→ What this task involves
For every line in the material below that holds "None", report the line.

=-=-=-=-=

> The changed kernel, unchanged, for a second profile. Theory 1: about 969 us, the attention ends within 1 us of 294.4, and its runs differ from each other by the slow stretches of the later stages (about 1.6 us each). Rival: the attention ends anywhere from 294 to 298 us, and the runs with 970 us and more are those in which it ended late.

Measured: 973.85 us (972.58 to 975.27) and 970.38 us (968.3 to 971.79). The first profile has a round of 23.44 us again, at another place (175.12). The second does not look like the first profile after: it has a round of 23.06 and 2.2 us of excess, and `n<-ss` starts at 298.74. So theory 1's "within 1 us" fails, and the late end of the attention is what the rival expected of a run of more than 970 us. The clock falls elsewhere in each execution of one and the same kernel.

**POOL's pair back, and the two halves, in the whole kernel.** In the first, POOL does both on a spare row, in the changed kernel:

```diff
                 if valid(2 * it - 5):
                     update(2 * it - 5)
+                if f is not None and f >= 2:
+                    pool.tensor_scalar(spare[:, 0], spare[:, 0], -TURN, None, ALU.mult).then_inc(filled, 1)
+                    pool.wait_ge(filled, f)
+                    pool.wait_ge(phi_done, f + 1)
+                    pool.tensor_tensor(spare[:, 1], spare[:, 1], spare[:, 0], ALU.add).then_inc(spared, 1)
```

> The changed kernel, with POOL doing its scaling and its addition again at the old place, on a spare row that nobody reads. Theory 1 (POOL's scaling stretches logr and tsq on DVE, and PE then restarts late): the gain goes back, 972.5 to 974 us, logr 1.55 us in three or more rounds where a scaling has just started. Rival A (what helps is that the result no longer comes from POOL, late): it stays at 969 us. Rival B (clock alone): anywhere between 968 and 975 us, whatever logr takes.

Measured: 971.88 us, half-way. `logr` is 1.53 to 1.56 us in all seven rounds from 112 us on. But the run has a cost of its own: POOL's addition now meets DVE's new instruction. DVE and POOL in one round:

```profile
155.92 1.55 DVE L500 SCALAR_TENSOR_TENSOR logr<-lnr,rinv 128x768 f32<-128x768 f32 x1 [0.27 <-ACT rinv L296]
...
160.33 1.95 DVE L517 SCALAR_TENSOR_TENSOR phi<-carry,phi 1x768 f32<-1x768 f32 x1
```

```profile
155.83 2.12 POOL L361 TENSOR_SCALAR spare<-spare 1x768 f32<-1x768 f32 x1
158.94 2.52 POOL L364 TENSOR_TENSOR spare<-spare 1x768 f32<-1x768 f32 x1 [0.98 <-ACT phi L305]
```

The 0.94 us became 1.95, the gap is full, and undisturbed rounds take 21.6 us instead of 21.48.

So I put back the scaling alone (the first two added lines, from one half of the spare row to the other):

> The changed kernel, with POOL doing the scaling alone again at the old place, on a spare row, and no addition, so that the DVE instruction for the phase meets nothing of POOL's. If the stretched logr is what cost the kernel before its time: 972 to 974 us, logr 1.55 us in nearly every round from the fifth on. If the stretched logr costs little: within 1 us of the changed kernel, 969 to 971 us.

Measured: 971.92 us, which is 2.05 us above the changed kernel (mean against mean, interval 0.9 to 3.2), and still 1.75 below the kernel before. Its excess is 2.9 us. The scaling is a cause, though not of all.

=-=-=-=-=

→ The answer
+                if f is not None and f >= 2:
+                    pool.tensor_scalar(spare[:, 0], spare[:, 0], -TURN, None, ALU.mult).then_inc(filled, 1)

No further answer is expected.